MWC is a brilliant show, of course. Not because of the big talk and shiny displays, although they are fun, too. But because you can get lost on the main streets and back alleys of this pop-up tech metropolis for a week at the end of February; because somewhere in Barcelona, between the flashes of late winter sun, you can find whatever you want. Telco? Follow the lights, sir. Handsets, modules, chips? This way, my man. Compute wizardry? Yeah, scattered all about. IoT, you say? Out back. Enterprise? Everywhere you look, and nowhere at all. AI? Are you taking the mick? 

It is funny to talk to the old (low-power section of the) IoT crowd about MWC, especially the stalwart non-cellular elements that made IoT a long-range connectivity discipline in the first place. It used to be that you’d come across them in halls seven or eight (out back) after a couple of days’ getting fried in the hot air and UV buzz of the main stands; they’d be leaning against painted MDF booths, looking across empty space, a little forlorn.
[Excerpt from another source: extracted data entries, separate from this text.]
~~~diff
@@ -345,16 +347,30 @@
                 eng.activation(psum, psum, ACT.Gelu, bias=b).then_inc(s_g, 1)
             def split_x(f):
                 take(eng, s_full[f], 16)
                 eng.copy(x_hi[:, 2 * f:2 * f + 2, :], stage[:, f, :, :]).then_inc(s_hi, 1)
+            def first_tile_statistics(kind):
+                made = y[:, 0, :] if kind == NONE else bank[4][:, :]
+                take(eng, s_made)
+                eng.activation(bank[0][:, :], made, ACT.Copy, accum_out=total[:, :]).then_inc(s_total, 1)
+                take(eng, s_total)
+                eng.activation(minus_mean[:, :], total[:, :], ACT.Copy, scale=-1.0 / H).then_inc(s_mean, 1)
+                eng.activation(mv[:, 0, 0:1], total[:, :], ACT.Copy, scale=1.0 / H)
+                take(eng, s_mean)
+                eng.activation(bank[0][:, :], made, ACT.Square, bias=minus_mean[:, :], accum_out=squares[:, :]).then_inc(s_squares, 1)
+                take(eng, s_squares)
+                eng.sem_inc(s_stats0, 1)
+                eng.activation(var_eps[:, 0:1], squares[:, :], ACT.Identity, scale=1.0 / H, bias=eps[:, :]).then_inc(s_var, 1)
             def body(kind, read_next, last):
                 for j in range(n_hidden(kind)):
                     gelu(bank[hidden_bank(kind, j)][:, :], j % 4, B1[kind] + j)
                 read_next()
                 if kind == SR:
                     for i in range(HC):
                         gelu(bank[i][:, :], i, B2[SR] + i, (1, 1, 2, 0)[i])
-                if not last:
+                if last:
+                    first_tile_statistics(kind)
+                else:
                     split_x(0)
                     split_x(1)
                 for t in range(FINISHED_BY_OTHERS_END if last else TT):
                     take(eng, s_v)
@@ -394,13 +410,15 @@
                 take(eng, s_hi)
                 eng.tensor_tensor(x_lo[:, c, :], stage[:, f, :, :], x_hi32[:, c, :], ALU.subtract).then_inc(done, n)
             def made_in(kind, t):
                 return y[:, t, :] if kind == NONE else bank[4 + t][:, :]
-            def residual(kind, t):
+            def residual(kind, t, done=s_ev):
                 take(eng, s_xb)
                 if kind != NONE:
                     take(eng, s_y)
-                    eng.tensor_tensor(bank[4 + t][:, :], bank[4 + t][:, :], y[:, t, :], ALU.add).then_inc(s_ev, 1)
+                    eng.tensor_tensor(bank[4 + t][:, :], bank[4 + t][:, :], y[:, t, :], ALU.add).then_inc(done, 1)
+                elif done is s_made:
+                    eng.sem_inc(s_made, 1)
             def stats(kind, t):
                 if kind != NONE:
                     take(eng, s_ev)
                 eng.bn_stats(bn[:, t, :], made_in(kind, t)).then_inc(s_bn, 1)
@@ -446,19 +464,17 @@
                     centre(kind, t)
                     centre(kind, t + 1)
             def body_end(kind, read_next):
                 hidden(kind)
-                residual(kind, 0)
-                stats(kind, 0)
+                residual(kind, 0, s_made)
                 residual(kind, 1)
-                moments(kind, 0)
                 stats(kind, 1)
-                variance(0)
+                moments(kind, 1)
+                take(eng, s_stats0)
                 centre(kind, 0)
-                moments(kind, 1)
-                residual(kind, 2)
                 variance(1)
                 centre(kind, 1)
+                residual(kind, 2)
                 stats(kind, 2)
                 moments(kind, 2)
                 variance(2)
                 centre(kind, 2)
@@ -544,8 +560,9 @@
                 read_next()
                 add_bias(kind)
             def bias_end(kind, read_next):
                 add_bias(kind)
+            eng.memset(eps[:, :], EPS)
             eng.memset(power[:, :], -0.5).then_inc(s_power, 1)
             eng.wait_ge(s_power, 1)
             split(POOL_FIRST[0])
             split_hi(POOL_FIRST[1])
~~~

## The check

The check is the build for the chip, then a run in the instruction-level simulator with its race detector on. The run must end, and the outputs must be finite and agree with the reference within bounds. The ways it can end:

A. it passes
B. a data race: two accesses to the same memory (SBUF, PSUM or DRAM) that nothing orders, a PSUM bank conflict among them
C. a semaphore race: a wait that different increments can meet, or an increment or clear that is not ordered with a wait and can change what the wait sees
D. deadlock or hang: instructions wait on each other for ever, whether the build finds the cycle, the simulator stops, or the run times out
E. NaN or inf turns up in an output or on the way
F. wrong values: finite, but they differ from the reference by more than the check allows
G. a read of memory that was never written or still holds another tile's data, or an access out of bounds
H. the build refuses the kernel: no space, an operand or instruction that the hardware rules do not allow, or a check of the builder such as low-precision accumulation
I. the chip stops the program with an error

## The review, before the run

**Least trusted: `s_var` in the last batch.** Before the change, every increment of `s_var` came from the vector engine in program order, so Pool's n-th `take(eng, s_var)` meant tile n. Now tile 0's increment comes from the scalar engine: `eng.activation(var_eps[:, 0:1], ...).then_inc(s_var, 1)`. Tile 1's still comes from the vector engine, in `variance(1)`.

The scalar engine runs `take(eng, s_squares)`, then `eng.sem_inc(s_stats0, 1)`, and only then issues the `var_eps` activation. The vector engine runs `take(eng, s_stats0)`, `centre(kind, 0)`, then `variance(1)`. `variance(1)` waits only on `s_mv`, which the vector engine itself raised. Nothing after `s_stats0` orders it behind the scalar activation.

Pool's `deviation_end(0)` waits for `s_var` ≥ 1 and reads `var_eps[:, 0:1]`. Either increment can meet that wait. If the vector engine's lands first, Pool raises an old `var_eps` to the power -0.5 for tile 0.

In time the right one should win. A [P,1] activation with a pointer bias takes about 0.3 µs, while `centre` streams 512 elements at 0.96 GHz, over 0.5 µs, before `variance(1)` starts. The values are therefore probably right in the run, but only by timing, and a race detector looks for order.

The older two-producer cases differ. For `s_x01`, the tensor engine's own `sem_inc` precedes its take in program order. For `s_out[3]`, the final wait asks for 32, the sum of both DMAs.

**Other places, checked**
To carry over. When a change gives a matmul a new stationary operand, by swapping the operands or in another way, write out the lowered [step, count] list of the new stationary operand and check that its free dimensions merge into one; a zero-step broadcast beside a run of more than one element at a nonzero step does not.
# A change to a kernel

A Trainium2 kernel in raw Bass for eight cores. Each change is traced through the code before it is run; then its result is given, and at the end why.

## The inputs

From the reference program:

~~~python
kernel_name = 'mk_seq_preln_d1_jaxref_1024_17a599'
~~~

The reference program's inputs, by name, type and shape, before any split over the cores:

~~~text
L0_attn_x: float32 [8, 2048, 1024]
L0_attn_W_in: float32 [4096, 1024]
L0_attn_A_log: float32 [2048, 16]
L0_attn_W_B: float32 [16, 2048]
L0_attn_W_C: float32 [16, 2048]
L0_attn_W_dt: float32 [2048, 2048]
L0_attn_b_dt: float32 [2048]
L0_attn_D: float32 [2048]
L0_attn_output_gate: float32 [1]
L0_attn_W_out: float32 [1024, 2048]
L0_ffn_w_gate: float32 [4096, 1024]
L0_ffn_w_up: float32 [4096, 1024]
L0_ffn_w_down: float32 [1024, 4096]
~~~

But what they said was most interesting – about private networks, ecosystem building, industrial revolution. 

Which, of course, has become the mantra in the main halls as well over the last few years – as mobile operators have struggled to monetise 5G services and make money back on 5G investments, and as spectrum regulation in global markets has opened local airwaves to private cellular, and created a noisy battlefield for their awkward offensive in the enterprise space. It is a complicated scene, which the non-cellular IoT crowd has been navigating for a decade – and appears to have finally crossed, perhaps, in mob-handed fashion. 

Indeed, these high-power IoT execs might do well to swing by the low-power IoT mob in hall eight, and prick-up their ears and fill-up the space. Because IoT has been a chastening journey, so far; great fortunes have been lost, and hardly made. But those that have survived are humbler, somehow, and also united – as if they owe their existence to a tight-knit company of tech soldiers. They are resolved, finally, that they know how to make a decent and impactful business out of IoT, if not an easy one. That seems to be the message, at least. 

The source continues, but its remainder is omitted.